Go through the records that follow and tally the lines with "PSIZE" in them; answer with the number alone.
──────
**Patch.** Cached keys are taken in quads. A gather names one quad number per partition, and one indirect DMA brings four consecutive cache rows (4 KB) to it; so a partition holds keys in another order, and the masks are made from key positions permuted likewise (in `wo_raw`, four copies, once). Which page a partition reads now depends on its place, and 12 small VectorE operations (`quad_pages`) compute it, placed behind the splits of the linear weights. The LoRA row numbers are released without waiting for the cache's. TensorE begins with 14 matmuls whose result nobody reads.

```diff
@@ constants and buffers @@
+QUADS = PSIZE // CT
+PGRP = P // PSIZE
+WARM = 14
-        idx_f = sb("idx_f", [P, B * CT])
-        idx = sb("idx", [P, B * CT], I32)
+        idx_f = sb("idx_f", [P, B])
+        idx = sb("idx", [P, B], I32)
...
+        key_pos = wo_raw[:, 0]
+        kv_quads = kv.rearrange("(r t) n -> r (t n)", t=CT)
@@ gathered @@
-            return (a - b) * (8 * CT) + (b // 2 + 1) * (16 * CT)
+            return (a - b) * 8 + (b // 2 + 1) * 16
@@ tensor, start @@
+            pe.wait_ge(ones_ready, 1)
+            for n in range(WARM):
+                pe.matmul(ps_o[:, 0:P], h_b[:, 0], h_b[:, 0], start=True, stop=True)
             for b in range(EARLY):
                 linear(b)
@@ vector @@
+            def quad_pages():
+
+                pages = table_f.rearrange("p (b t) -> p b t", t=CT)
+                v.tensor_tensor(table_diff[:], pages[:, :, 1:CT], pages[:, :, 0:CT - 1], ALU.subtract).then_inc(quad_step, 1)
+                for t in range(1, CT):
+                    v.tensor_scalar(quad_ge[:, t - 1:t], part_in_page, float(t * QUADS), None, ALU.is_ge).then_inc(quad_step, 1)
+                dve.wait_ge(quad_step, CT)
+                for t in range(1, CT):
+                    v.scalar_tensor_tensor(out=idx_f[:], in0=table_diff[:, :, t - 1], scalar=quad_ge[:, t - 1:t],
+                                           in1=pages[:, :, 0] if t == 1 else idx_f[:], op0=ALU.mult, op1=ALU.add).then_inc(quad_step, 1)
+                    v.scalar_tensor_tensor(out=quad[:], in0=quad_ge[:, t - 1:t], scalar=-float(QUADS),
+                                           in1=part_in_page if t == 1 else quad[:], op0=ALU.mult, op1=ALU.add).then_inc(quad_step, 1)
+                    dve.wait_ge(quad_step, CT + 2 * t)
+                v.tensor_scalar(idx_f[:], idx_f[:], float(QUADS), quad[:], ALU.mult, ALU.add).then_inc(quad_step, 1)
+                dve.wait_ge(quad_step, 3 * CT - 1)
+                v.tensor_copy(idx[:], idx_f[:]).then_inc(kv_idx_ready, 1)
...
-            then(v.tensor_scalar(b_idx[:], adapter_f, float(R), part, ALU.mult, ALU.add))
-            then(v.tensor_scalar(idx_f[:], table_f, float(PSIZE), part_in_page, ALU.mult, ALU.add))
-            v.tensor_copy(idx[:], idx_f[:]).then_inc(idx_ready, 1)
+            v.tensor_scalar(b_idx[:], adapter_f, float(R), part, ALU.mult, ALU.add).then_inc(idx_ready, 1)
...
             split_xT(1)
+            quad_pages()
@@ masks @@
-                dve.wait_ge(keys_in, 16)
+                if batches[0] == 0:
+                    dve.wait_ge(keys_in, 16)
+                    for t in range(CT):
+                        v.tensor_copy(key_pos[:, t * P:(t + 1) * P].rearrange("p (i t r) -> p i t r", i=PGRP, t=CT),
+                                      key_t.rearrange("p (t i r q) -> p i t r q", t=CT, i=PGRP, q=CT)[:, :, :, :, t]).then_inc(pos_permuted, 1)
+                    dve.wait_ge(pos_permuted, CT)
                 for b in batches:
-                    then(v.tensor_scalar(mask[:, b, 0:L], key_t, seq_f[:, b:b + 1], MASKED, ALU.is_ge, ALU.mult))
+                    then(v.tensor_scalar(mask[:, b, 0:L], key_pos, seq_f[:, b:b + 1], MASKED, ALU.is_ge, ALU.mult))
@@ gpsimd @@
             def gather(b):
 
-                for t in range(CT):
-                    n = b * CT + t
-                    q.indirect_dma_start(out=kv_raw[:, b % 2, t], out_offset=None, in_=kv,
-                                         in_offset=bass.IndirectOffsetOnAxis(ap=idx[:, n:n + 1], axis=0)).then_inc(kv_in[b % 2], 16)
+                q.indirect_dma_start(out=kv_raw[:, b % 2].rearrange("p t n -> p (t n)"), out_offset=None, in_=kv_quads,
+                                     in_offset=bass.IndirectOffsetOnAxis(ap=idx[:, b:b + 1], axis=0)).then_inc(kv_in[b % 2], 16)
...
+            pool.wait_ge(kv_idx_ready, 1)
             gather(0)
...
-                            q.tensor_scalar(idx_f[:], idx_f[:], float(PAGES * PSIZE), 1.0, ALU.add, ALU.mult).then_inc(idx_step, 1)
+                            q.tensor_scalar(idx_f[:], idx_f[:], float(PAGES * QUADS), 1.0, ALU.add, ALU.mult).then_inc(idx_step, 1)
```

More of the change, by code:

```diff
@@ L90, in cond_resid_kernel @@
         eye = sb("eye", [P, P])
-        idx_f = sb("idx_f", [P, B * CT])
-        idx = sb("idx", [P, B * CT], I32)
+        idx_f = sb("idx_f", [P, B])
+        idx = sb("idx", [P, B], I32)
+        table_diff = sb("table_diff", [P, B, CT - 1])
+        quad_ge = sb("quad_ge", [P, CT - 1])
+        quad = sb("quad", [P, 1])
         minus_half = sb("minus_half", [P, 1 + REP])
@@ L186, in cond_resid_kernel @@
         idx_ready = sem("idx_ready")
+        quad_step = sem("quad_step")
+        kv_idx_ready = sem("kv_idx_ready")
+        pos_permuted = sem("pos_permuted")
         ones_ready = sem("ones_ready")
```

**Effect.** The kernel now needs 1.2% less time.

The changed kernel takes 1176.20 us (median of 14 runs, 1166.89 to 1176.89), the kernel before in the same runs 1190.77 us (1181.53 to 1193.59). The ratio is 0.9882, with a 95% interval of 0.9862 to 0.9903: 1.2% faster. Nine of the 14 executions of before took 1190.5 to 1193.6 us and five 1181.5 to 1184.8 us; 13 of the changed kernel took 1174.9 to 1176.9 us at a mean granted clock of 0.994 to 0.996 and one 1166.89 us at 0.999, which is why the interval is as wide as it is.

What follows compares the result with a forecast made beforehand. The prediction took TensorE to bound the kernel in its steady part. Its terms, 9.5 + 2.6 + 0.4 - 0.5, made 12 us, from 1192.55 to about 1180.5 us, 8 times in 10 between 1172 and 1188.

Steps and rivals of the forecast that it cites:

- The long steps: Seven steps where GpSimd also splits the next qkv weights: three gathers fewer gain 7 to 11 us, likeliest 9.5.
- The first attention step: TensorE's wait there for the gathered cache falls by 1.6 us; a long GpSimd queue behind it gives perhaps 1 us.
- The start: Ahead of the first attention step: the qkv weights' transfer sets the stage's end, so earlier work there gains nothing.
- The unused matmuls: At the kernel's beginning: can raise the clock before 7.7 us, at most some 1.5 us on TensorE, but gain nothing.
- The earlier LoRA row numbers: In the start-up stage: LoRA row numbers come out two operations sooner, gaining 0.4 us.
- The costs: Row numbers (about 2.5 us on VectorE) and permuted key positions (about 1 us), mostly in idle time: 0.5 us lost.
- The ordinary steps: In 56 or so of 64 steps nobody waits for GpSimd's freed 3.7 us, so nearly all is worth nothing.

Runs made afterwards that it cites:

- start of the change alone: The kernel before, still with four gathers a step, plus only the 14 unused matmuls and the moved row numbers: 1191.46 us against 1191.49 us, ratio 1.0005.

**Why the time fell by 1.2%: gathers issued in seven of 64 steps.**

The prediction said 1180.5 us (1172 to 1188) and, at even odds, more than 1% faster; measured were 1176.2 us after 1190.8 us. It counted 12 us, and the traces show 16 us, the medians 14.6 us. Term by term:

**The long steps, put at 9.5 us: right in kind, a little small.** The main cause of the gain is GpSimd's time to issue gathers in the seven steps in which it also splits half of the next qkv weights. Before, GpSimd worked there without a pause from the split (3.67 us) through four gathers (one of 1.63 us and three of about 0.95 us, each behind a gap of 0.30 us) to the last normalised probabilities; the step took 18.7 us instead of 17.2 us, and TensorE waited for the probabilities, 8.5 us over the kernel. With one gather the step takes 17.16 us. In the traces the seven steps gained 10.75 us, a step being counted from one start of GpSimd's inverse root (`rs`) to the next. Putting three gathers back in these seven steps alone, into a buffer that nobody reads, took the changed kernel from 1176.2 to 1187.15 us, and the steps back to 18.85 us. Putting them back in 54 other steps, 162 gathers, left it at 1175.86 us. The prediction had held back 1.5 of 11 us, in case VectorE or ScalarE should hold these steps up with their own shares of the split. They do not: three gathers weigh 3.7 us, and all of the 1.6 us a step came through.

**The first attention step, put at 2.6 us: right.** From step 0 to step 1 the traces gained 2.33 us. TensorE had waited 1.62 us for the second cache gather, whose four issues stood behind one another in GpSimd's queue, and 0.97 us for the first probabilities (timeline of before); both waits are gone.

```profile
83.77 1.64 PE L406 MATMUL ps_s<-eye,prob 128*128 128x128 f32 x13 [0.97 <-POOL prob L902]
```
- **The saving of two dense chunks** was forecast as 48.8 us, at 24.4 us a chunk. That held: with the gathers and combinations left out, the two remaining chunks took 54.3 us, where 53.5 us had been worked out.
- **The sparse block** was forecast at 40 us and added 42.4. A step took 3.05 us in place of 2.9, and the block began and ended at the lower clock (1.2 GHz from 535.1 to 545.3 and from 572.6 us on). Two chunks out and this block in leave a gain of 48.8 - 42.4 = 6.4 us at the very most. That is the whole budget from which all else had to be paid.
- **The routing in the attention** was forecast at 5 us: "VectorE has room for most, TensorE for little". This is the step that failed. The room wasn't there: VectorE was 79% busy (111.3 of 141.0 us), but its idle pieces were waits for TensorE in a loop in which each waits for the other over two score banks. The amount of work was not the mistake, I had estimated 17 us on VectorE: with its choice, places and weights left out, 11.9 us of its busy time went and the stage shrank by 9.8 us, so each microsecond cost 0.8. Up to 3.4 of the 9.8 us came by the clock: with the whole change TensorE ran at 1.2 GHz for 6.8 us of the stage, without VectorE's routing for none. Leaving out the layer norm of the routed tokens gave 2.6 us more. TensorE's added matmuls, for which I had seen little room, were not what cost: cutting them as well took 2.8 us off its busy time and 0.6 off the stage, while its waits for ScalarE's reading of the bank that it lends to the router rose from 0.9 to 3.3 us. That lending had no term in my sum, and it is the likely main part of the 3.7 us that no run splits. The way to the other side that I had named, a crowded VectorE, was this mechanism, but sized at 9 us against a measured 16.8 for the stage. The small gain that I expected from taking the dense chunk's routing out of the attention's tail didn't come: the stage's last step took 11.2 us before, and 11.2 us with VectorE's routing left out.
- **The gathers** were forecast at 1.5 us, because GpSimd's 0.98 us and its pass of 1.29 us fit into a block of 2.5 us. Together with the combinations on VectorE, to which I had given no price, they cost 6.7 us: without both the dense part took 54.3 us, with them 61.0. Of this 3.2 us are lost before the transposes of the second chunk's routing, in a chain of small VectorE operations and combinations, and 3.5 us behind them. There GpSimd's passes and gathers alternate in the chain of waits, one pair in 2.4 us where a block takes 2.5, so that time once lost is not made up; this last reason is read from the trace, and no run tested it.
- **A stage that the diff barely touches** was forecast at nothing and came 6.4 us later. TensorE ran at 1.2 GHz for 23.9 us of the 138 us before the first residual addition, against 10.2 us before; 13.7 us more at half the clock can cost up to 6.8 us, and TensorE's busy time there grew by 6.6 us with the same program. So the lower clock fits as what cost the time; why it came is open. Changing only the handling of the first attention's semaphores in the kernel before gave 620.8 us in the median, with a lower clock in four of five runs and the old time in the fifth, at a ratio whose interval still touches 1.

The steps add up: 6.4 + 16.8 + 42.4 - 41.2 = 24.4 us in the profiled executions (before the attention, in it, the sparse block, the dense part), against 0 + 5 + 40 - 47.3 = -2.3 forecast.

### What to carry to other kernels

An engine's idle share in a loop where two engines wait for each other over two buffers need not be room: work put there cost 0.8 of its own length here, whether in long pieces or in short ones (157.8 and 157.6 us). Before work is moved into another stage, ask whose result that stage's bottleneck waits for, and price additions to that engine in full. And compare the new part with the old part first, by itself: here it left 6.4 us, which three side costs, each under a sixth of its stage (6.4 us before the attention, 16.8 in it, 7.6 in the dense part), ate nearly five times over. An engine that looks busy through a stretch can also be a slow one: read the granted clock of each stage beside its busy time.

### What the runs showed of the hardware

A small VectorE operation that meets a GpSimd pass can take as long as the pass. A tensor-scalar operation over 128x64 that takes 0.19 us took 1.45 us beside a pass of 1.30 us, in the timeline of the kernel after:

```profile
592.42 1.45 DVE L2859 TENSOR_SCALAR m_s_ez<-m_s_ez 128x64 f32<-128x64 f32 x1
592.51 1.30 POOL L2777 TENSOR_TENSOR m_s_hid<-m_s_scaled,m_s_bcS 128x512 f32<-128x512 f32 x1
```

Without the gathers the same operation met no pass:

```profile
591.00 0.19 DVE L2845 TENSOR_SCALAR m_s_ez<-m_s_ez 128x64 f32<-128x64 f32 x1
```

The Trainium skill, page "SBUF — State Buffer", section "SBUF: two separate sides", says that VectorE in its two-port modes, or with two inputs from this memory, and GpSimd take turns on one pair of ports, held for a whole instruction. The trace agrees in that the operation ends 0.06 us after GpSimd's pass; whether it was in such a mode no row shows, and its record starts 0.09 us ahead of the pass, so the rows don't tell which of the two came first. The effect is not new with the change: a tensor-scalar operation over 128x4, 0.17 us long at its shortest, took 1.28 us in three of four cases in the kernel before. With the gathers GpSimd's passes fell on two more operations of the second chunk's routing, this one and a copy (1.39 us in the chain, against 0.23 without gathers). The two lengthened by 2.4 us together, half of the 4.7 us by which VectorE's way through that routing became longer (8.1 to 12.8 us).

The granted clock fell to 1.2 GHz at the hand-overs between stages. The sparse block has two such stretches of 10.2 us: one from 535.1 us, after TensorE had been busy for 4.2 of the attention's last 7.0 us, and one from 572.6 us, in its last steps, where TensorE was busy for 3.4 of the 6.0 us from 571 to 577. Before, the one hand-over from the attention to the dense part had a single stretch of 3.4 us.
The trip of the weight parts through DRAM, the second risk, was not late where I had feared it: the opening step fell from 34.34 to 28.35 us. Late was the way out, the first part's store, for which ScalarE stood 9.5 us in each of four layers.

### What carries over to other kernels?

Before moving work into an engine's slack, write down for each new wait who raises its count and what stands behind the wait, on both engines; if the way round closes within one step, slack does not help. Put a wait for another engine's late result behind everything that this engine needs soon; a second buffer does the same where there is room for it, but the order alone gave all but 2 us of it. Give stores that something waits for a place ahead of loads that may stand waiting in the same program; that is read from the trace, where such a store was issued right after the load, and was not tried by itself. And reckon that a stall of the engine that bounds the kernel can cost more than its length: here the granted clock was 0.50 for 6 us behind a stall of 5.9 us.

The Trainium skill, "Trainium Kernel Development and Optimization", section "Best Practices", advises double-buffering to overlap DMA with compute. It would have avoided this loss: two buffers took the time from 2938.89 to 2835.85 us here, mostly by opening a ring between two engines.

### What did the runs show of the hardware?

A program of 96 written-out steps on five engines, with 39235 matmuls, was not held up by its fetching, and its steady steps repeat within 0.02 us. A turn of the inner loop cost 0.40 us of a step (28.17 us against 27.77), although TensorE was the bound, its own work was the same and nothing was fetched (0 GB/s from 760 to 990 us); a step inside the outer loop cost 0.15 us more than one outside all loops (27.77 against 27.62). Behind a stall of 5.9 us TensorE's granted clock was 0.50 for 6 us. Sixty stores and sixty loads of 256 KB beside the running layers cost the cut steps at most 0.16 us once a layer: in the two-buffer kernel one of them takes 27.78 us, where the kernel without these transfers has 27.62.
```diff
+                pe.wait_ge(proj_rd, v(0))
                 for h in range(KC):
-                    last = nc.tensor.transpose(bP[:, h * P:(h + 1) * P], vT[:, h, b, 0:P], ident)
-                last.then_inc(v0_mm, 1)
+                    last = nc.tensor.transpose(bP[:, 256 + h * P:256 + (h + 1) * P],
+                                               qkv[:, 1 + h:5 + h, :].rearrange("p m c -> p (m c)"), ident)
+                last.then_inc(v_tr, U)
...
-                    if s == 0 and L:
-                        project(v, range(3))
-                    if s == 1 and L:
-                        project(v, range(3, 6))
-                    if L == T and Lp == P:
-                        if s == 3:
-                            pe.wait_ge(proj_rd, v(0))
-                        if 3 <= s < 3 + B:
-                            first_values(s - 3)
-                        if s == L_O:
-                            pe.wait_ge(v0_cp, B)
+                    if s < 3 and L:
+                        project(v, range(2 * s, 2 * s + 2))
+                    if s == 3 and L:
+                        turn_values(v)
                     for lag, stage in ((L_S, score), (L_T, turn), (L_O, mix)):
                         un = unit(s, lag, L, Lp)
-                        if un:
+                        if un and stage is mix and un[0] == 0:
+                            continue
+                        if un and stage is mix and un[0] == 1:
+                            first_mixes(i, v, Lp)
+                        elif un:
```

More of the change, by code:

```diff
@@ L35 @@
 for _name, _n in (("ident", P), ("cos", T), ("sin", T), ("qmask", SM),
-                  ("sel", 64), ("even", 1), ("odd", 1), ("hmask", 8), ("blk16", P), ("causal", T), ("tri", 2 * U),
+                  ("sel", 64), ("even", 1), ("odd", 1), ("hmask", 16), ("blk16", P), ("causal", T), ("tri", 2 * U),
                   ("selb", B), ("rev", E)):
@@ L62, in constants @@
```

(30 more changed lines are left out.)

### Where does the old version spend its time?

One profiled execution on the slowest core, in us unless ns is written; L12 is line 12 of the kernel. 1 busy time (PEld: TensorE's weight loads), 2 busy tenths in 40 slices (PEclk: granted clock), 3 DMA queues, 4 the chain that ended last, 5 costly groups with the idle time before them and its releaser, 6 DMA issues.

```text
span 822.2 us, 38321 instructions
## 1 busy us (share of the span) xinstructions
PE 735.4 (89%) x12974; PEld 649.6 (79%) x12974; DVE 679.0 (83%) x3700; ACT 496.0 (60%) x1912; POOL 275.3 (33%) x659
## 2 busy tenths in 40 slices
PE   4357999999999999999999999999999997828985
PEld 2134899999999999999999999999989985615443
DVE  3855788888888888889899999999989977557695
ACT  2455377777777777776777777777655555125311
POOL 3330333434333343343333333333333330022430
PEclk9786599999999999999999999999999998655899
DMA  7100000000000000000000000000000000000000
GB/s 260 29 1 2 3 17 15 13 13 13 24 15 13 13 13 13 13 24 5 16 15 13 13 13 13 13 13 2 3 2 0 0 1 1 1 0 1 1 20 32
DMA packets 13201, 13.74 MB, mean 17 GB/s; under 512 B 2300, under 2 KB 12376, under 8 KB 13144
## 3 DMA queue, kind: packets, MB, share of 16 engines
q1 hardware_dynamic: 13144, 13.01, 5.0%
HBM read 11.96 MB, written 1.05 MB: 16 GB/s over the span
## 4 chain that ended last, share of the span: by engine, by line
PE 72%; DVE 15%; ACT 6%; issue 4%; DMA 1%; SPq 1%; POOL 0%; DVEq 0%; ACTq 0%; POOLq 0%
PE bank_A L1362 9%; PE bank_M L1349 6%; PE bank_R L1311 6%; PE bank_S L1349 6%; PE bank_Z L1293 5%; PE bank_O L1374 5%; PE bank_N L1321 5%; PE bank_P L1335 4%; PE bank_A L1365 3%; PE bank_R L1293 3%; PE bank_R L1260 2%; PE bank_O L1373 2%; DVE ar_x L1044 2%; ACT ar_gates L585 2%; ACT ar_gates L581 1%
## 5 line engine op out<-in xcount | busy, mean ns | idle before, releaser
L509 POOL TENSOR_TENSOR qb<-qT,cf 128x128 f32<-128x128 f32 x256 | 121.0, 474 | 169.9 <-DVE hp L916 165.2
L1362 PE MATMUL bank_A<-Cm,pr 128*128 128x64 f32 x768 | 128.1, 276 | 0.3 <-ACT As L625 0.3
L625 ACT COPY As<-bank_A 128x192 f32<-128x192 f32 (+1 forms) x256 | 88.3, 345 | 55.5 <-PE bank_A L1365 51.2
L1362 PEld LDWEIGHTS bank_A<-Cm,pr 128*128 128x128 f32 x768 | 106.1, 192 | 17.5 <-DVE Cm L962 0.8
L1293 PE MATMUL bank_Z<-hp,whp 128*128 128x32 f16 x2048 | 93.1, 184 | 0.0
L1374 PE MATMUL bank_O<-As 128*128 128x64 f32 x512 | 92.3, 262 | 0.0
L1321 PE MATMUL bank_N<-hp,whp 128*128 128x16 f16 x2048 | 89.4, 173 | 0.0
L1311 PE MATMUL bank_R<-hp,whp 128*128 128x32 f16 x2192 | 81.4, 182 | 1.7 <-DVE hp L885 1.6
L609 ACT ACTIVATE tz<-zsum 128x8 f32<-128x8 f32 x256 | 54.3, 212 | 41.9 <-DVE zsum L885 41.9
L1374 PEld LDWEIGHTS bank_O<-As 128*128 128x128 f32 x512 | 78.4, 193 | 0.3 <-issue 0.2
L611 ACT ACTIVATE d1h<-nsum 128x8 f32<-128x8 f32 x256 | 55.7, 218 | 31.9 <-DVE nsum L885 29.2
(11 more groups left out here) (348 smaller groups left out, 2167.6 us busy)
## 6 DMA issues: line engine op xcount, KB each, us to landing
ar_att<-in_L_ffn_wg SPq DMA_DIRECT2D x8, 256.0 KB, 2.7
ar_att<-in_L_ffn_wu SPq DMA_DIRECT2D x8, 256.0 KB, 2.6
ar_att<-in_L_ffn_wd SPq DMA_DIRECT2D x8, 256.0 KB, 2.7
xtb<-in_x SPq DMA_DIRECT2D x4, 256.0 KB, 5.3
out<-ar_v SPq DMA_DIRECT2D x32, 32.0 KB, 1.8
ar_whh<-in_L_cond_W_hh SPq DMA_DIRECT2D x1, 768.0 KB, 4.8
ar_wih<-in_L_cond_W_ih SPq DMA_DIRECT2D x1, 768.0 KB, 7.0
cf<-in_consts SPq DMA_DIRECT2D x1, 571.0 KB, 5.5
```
──────
* _Finished task_:
4